---------- SUPPLIED MATERIAL ----------

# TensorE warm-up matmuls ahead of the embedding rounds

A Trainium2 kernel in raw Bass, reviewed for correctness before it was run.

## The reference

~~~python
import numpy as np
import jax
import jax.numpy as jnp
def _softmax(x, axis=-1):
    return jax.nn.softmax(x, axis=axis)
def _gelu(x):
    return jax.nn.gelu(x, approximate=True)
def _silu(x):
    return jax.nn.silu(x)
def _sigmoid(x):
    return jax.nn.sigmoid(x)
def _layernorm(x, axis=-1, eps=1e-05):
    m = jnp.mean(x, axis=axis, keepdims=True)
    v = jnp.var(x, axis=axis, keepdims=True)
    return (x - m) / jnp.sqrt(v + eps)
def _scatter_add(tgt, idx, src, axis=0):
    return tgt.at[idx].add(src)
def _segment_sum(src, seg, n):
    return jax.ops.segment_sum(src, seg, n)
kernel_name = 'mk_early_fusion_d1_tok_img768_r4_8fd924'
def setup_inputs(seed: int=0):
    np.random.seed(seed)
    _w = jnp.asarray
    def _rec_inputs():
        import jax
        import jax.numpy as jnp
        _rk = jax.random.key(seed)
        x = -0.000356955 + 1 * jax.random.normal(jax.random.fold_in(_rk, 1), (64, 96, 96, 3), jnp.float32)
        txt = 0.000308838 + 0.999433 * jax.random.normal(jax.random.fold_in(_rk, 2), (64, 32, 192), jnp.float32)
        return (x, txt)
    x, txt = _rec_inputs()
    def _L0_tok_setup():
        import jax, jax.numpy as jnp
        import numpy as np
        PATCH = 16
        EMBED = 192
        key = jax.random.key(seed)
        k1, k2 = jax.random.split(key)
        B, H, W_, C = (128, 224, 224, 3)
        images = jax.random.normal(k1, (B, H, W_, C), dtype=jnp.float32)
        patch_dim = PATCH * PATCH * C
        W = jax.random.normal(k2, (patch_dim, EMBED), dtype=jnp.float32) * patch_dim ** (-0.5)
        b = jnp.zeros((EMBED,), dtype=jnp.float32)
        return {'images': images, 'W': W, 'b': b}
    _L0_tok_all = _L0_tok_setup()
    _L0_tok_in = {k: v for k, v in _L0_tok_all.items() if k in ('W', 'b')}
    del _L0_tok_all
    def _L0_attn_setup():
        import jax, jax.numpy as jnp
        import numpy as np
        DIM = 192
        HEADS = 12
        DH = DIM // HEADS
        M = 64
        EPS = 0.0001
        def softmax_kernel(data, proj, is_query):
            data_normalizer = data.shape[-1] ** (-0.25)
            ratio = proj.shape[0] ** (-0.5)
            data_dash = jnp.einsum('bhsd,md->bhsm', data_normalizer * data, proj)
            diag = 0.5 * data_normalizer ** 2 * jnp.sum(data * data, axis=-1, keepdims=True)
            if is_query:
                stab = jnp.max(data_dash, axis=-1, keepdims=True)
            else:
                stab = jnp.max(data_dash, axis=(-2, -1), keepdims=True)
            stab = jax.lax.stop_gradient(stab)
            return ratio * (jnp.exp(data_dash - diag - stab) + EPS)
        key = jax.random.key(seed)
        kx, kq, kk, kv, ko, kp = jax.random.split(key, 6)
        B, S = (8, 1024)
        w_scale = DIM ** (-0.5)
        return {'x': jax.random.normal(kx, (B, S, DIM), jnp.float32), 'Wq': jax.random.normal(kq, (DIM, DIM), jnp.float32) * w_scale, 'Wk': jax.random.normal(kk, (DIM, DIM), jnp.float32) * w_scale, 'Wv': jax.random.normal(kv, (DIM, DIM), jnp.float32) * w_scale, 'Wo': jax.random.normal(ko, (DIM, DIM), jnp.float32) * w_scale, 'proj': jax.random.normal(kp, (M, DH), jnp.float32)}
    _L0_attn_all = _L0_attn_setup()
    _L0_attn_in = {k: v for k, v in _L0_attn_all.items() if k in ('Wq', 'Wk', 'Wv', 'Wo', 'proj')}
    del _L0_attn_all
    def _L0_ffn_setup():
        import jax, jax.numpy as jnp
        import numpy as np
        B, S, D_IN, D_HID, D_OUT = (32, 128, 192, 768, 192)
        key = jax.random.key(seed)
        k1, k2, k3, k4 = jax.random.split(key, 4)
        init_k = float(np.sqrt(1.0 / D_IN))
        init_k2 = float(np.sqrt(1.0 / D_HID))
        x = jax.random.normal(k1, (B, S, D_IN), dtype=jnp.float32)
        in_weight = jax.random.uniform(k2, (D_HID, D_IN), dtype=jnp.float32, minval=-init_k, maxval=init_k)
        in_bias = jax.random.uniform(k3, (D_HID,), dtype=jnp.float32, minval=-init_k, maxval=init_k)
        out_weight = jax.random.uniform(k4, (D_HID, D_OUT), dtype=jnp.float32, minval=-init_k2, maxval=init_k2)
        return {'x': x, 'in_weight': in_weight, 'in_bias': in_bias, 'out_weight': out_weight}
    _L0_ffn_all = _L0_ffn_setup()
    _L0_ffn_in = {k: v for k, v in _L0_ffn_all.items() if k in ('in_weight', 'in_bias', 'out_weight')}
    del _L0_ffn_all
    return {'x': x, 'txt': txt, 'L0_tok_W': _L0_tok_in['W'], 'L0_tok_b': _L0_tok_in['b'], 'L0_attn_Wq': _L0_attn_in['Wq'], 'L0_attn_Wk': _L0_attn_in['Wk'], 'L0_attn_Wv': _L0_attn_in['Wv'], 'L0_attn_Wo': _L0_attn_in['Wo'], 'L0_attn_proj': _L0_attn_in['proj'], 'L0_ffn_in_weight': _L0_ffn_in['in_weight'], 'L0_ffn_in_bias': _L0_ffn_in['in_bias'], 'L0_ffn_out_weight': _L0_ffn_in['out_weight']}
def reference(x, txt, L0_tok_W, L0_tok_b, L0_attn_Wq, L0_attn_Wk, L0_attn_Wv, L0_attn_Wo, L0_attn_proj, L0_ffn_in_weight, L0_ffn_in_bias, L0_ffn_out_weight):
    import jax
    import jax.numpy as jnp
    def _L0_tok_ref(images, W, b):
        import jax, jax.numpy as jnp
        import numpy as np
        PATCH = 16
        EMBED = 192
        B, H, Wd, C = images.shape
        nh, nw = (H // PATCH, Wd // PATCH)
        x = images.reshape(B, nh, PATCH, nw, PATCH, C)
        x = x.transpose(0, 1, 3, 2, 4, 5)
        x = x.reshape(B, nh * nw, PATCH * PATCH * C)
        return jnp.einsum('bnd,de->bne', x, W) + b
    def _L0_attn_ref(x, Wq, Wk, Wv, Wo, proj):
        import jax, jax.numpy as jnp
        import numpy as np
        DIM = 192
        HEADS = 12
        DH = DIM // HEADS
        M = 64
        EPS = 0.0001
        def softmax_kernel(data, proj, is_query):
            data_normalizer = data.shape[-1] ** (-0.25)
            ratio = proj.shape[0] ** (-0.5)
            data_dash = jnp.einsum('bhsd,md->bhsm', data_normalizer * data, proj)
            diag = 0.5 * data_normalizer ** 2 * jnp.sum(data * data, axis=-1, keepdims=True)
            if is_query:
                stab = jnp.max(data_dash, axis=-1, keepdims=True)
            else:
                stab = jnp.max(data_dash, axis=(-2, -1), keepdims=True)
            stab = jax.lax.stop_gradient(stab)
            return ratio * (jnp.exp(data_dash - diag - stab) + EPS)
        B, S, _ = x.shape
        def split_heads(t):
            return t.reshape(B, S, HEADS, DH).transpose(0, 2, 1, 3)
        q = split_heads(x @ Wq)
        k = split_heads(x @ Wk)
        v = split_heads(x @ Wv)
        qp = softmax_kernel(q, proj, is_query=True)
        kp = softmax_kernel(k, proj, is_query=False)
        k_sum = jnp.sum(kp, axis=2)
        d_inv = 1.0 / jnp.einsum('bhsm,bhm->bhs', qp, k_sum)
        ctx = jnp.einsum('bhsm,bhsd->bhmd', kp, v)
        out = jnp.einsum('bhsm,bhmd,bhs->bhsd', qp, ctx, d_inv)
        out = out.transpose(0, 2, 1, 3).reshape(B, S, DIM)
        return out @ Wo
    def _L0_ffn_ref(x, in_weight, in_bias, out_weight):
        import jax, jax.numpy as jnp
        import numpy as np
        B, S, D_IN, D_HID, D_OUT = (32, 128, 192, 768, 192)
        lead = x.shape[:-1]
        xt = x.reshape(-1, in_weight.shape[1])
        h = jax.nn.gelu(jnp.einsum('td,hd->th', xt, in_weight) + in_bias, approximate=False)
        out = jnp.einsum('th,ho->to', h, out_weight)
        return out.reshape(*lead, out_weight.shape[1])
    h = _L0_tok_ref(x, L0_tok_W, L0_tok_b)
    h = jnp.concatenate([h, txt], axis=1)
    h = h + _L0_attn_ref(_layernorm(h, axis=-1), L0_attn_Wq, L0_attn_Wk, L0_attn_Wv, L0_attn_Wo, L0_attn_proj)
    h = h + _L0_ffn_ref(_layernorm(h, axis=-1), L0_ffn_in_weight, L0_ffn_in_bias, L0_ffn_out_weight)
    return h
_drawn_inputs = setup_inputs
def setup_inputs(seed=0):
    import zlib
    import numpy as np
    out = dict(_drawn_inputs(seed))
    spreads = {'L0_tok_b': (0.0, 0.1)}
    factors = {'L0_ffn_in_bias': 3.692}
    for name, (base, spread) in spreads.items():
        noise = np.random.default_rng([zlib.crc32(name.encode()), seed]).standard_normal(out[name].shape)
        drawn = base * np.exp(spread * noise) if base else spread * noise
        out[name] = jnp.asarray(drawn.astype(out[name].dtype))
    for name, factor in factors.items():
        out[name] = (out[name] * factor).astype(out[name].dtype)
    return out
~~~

----------

▶ YOUR GOAL: Where does the word "sqrt" appear in the listing? List each line that holds it.

▶ FINAL ANSWER:
    return (x - m) / jnp.sqrt(v + eps)
        init_k = float(np.sqrt(1.0 / D_IN))
        init_k2 = float(np.sqrt(1.0 / D_HID))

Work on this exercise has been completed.